The plight of Nicaraguan farmers (which are very small to medium coffee farmers, cattle rangers, cocoa farmers, etc…) is caused by a 3 flank assault from greedy banks, other lenders, and an ideological orthodox government. One, government-connected banks, which in fact are owned by politicians; Two, are loan interest rates and fees pushing upwards of 45 to 65 percent annual interest rates; and three, crippling inflation. The banking and cooperative system in Nicaragua is broken and poor farmers can’t compete against local currency devaluation, crippling inflation, and government corruption.


I have observed, first hand, how banks and government have carried out this assault on the small farmers in Nicaragua. And I mean very small farmers. These were people with 10 to 50 acres that saw their lands foreclosed by banks, with backing from the government.

Lenders in Nicaragua charge a minimum of 2% monthly interest rate = 24% APR. Coupled this with loans processed in dollars, but borrowers get local currency. The farmers have to pay back with local currency at the going dollar exchange, as of the day they make payments.

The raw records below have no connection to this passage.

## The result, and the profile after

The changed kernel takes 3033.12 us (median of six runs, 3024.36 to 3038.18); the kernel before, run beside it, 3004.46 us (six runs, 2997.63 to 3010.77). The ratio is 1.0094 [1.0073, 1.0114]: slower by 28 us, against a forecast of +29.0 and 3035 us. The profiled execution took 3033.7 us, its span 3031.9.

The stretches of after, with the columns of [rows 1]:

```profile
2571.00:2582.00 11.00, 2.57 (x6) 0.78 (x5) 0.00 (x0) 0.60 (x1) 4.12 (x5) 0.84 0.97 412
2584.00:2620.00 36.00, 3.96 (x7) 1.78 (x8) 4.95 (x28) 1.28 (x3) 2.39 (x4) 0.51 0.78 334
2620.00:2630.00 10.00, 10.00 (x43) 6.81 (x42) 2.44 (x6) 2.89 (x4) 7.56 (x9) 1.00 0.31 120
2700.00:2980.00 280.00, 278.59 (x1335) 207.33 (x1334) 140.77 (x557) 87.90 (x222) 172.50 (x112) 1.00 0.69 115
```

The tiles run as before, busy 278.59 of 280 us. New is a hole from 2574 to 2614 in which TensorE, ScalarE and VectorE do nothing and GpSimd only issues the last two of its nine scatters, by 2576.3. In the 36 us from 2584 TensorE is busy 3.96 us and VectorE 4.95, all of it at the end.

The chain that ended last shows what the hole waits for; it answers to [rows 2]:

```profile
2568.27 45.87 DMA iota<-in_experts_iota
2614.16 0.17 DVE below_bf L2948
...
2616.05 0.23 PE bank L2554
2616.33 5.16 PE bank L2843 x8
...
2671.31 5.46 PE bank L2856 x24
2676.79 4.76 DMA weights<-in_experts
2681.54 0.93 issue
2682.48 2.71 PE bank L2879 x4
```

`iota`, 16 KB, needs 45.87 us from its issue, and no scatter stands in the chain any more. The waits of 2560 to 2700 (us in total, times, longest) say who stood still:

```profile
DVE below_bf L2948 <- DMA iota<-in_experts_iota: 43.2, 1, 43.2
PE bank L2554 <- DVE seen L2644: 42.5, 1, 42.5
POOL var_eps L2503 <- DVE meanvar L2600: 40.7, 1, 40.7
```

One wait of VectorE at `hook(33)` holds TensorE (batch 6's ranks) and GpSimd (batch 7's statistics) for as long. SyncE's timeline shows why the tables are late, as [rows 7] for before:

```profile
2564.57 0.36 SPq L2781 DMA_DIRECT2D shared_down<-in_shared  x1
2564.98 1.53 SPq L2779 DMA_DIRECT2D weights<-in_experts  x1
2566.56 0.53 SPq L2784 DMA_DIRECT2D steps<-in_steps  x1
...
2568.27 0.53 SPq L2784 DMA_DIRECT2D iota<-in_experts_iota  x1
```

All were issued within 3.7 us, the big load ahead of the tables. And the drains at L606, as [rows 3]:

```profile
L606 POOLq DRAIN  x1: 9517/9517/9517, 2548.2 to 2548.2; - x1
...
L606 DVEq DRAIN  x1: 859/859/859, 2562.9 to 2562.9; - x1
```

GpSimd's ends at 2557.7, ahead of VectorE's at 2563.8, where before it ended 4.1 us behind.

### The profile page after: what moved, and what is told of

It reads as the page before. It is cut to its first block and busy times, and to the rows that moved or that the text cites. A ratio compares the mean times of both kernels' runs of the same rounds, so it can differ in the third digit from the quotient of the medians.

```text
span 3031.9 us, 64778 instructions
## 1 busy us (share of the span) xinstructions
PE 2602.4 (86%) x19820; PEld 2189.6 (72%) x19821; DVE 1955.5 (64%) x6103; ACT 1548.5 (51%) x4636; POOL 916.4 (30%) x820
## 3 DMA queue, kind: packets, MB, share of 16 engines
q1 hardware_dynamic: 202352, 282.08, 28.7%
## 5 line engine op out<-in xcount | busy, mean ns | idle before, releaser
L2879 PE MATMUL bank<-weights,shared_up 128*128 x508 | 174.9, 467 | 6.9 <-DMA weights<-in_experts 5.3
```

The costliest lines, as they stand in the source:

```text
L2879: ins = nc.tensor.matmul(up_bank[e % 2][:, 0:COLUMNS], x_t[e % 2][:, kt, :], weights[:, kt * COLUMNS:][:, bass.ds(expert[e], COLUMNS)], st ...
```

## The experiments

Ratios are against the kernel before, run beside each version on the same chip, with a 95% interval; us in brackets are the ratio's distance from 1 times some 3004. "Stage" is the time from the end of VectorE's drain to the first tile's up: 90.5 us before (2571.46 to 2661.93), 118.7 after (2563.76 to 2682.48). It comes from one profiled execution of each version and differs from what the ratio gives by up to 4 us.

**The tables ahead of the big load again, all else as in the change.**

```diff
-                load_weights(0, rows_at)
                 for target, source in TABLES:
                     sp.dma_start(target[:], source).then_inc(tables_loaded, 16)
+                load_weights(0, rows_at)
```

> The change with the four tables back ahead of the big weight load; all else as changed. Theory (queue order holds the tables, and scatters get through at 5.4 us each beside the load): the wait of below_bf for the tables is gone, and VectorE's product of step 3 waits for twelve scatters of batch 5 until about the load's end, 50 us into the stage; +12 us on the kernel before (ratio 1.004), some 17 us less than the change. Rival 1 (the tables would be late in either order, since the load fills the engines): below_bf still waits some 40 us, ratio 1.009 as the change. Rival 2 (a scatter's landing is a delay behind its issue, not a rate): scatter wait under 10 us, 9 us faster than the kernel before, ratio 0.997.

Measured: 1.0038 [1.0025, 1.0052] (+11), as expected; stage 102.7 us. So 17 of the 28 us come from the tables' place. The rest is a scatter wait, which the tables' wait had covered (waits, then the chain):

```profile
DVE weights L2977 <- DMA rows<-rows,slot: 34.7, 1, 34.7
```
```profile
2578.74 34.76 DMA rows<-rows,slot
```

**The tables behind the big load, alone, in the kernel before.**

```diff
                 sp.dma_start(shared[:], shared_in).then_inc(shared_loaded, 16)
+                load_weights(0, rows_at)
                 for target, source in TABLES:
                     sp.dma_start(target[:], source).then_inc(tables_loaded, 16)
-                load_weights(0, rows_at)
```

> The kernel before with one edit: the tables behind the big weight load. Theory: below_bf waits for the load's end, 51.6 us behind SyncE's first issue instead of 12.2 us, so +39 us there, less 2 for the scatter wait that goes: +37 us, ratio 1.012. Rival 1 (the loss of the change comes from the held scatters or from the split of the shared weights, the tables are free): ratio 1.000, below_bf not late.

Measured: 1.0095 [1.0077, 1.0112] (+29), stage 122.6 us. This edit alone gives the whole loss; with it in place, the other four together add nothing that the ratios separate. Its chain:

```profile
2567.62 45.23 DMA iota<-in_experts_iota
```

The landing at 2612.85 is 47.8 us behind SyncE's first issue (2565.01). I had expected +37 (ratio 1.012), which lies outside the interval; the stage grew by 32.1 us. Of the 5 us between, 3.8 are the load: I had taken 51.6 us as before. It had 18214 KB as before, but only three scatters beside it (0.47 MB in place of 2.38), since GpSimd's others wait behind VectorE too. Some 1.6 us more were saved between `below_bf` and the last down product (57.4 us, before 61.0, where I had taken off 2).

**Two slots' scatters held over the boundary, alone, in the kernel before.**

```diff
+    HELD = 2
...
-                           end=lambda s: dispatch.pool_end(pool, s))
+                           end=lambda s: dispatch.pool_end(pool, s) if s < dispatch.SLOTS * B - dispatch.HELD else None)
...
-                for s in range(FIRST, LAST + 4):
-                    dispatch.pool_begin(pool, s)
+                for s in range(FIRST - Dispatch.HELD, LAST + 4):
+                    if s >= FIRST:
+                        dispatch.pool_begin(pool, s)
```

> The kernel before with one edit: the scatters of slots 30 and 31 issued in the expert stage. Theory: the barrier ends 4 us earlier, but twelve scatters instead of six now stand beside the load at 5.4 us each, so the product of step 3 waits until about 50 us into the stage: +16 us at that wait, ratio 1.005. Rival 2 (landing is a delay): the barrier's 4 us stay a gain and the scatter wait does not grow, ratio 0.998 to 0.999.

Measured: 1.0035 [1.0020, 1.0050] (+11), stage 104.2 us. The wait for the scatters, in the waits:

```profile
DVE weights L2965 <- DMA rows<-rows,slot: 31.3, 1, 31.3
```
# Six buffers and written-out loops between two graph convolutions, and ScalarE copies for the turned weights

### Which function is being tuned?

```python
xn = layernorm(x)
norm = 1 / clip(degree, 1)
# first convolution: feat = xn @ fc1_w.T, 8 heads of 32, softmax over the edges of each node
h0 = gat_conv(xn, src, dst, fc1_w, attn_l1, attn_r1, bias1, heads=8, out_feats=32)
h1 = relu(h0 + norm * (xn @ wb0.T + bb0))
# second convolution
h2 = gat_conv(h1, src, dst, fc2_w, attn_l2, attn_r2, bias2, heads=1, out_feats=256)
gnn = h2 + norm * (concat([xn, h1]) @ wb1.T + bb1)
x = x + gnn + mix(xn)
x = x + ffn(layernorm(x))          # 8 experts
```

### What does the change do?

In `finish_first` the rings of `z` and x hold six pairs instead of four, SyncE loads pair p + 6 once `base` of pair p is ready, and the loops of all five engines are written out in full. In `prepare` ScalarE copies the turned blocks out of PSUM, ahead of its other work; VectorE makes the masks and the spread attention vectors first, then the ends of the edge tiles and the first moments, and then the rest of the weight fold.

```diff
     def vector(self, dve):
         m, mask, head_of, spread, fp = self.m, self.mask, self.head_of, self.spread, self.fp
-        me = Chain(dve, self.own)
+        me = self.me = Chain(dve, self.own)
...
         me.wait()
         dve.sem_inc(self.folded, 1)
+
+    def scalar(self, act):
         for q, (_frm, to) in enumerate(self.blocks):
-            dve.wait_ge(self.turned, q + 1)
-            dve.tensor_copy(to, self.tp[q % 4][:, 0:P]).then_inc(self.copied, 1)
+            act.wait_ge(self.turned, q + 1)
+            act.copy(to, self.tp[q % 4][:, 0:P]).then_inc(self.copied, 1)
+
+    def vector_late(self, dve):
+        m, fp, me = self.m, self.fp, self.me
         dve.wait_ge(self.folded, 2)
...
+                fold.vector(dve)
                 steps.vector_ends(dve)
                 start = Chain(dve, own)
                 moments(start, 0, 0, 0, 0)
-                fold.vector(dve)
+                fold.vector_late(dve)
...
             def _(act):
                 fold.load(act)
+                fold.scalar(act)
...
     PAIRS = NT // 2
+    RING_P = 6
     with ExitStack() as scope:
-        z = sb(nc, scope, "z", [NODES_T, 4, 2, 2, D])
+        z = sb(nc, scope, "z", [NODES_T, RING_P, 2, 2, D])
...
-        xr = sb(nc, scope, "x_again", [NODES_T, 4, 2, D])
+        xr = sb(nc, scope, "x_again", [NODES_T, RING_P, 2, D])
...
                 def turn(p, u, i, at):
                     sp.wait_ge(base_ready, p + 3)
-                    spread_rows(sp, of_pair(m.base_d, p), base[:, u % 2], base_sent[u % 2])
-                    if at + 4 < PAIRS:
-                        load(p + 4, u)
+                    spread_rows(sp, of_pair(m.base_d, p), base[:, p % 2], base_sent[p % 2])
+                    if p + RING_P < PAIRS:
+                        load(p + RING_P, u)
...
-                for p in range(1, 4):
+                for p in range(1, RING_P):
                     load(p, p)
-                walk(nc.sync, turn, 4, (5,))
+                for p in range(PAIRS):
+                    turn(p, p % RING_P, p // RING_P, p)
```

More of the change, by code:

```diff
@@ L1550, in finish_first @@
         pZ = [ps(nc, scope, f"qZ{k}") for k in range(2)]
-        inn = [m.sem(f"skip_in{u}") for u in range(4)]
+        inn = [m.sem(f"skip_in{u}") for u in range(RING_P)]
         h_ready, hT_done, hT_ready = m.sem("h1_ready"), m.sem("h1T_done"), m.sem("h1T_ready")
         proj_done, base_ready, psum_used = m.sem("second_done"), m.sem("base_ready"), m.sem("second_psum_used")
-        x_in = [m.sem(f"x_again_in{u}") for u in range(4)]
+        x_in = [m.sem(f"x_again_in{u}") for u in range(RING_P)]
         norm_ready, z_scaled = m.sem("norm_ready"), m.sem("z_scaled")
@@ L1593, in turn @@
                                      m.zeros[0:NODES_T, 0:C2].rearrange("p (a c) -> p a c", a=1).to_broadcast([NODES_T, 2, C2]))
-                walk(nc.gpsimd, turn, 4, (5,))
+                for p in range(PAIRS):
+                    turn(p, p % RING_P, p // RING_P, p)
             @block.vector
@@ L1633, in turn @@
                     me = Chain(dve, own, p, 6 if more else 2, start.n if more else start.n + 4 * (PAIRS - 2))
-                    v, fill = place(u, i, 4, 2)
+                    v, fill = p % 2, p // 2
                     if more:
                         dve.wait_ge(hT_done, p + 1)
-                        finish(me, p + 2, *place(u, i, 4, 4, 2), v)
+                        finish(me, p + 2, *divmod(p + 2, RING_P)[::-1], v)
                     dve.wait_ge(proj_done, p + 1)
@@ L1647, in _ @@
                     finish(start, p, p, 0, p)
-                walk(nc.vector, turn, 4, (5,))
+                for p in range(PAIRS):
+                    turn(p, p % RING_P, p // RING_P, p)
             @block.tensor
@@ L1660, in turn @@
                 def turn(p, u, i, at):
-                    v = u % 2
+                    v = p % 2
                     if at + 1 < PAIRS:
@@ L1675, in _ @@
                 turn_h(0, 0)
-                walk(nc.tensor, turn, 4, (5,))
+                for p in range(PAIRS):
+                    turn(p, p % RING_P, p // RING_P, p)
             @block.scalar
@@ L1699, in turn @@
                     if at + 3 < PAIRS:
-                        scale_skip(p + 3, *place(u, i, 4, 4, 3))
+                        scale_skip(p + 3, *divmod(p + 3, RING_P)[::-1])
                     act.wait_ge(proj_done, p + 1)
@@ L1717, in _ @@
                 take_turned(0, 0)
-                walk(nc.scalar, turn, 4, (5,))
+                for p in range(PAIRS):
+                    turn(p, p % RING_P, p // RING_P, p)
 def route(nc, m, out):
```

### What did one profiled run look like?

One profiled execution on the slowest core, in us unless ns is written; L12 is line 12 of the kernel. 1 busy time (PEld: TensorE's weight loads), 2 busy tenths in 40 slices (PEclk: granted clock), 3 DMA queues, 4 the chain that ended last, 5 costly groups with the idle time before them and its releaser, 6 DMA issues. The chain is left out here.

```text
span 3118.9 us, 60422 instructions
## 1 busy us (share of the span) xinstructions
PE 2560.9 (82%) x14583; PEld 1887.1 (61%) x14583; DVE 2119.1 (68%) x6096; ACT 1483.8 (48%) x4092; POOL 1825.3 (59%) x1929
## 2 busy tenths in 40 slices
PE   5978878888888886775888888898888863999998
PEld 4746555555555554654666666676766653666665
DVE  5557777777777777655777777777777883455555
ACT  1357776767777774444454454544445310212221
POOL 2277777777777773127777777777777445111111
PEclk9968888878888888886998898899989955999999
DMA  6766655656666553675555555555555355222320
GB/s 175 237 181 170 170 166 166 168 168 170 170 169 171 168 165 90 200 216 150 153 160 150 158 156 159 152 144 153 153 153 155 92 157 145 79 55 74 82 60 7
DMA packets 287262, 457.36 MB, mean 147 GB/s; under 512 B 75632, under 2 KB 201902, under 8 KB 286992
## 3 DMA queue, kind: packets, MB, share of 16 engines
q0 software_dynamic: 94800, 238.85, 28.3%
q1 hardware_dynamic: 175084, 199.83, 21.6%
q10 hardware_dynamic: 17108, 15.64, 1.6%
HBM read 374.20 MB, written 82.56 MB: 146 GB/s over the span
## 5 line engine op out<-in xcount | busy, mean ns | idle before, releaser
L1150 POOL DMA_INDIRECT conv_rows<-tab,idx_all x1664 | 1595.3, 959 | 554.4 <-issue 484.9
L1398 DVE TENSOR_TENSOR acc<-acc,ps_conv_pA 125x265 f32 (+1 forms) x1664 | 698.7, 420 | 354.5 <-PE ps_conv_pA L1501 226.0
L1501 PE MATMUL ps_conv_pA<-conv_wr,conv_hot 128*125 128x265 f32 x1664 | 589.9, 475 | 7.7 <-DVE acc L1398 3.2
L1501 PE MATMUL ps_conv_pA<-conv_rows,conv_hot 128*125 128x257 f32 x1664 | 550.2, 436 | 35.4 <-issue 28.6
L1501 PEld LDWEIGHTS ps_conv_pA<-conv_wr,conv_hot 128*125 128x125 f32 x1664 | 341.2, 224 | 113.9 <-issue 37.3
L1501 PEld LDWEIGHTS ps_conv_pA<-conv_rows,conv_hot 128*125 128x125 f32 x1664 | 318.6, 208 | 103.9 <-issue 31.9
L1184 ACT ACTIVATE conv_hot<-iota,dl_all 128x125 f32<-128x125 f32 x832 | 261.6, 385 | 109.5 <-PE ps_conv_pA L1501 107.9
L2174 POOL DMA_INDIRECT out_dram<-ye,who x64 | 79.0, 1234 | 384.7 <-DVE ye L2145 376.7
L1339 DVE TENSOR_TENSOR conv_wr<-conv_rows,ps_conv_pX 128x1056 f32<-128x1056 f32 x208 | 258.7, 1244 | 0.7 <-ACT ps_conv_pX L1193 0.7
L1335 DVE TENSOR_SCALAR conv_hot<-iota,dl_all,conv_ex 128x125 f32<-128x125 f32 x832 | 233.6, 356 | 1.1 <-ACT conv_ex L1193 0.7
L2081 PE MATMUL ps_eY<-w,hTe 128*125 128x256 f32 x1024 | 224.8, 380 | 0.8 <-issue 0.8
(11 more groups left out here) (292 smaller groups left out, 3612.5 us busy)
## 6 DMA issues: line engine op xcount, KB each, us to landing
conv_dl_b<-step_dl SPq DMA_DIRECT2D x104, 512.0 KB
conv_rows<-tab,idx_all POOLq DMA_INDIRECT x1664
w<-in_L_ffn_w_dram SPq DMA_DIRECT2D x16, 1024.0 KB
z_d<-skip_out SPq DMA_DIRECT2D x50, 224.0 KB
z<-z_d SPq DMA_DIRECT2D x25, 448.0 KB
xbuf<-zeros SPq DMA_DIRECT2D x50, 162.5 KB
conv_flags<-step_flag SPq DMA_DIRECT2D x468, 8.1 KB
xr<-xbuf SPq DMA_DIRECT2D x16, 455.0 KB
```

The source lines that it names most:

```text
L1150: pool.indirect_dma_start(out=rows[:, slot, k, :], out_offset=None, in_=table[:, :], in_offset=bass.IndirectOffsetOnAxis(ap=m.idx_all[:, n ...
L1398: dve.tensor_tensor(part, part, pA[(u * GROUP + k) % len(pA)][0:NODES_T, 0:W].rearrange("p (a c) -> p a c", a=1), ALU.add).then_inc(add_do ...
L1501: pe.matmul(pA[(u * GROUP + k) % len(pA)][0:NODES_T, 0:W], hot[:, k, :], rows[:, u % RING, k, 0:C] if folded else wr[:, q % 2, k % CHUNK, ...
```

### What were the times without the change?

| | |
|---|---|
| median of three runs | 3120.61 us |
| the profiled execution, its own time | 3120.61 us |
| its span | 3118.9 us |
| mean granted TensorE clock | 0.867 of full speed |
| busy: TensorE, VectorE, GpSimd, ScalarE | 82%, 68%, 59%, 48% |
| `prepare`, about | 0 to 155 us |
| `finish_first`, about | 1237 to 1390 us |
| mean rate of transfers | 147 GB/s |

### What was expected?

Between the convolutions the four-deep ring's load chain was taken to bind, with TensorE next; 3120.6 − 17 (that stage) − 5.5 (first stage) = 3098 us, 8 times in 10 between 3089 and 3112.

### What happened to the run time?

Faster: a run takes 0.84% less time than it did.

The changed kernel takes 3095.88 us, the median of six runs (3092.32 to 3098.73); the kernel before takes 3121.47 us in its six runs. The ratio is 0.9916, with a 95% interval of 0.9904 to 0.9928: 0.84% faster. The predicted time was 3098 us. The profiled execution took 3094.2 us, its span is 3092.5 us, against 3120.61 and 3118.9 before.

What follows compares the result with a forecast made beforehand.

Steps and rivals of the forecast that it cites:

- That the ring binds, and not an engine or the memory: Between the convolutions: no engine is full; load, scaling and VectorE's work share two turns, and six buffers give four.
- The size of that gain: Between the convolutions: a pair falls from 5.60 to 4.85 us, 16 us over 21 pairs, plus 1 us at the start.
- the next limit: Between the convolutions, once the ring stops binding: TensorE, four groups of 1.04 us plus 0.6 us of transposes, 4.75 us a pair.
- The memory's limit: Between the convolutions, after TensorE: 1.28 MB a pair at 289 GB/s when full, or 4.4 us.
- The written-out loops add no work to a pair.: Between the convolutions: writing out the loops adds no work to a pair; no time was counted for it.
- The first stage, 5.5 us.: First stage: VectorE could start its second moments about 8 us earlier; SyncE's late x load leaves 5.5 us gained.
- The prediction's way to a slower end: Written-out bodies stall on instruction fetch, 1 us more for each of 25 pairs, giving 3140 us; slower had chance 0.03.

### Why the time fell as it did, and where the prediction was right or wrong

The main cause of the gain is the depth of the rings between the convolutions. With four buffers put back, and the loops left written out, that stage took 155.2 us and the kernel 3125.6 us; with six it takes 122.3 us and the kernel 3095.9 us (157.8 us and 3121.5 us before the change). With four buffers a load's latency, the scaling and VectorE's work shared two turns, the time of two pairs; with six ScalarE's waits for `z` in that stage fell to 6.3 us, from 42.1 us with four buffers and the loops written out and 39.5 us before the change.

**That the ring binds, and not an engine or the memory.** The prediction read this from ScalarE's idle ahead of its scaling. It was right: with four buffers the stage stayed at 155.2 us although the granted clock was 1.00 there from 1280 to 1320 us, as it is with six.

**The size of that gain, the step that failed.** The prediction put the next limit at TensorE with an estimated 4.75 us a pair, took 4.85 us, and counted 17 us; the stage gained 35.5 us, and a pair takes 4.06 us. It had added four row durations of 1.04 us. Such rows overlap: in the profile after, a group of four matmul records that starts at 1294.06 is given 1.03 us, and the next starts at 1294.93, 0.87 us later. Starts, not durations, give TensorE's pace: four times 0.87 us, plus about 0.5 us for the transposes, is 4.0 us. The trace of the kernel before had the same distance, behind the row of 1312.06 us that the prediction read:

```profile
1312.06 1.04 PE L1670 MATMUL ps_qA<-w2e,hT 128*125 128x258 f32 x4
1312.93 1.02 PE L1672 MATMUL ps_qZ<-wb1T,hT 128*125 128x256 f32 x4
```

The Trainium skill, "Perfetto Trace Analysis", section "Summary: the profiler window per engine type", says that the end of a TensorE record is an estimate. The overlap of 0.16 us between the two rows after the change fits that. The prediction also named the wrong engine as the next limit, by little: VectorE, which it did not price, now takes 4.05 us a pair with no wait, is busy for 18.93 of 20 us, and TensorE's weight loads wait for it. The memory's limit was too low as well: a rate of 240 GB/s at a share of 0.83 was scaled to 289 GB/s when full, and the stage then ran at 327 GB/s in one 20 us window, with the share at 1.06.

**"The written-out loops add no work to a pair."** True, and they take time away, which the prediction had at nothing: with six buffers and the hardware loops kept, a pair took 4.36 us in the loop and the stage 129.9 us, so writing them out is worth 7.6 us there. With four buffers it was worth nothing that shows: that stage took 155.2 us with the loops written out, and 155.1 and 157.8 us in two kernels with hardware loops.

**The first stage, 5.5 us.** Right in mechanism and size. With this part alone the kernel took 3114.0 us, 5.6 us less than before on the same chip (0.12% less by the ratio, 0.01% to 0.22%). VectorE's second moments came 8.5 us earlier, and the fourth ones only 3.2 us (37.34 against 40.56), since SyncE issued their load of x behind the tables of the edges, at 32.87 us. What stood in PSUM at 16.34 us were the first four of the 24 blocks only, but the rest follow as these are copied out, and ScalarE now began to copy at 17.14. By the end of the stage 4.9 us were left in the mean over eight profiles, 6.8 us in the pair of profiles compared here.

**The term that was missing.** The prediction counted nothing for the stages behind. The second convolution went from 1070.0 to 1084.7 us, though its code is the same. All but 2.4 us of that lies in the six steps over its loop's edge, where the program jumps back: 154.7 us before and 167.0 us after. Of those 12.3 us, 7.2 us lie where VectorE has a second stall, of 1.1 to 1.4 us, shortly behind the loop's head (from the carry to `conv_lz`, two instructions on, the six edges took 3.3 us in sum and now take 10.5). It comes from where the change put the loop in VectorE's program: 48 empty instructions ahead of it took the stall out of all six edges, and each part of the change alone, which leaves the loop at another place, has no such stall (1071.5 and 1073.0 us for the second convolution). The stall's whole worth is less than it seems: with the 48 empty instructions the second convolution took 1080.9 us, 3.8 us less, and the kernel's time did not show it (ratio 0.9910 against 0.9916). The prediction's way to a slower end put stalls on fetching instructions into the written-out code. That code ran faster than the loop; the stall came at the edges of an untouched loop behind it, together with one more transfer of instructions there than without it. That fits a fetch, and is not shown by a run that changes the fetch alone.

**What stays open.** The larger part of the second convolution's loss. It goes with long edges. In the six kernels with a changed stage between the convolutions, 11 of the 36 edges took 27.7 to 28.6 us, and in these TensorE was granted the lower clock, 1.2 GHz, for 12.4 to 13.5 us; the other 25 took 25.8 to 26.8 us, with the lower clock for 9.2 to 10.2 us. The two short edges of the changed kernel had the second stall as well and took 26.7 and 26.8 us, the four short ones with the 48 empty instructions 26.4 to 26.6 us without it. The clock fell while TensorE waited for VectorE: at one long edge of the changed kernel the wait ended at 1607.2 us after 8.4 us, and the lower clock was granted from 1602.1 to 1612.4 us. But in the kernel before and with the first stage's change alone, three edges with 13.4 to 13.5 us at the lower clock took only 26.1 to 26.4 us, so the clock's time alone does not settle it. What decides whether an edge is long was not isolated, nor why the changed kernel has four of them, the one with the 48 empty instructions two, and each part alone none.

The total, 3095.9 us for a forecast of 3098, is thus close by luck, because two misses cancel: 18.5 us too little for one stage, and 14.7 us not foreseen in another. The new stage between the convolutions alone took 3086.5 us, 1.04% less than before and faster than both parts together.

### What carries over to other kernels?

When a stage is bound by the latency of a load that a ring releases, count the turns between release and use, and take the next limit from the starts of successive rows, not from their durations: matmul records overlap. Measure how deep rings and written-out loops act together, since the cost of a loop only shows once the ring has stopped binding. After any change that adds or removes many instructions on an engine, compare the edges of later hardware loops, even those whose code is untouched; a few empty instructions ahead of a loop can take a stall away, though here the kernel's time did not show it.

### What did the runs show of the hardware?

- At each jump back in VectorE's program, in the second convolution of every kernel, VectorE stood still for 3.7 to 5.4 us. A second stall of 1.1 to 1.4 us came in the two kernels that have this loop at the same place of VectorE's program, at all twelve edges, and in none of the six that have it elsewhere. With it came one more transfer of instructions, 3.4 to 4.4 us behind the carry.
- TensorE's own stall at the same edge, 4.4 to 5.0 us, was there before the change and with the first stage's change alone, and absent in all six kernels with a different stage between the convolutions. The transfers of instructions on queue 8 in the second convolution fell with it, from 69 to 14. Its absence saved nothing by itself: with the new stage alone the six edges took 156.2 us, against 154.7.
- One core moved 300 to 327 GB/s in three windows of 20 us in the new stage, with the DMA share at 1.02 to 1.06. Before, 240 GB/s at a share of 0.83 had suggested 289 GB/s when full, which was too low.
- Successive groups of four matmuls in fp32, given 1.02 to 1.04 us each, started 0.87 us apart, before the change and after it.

At times the local exchange fluctuates as much as 20 to 45 percent in the life of the loan, DUE TO CURRENCY DEVALUATION, PLUS INFLATION. Therefore, by the time the farmer sells his product in the local markets, they recover only part of the total of the loan and are faced with mounting debts, which accumulate interest on the total amount, not just the balance, until the total is paid in full.

This practice of loan amortization and loans given in local currency, but expected to be paid back in dollars, was in particular of interest to me. The monies given to farmers are in local currency, while the loan amortization is configured in dollars; a one- two punch that cripples farmers, regardless of their productive capacity in local currency, which devalues its buying potential daily. Add to this crippling inflation, which in Nicaragua in 2009 reached nearly 20 percent.

Another key factor crippling borrowers are Loan Application Fees. Loan fees alone are a cause to shake anyone with a high school education. Take for example a $1000.00 dollar loan. Borrowers receive only 80% of the loans extended, while the other 20% is charged to the farmer as processing fee, upfront, before they see any monies. This is a standard practice and is non-negotiable.

The banking and cooperative system in Nicaragua is broken. Greedy lenders and unscrupulous politicians have crippled farmers in Nicaragua, who pay as much as 45% to 65% percent in interest rates and fees. If this trend continuous, more and more farmers will default and social unrest and financial instability will once again resurface.

In January 2008 I visited Rio Blanco, in the North of Nicaragua, where over 300 farmers had lost their land to lenders. I saw the fragile peace and free markets take a turn for the worst. If the oligarchs in the country continue serving only their needs, I am afraid we will see another human catastrophe like we saw in the 80’s and 90’s.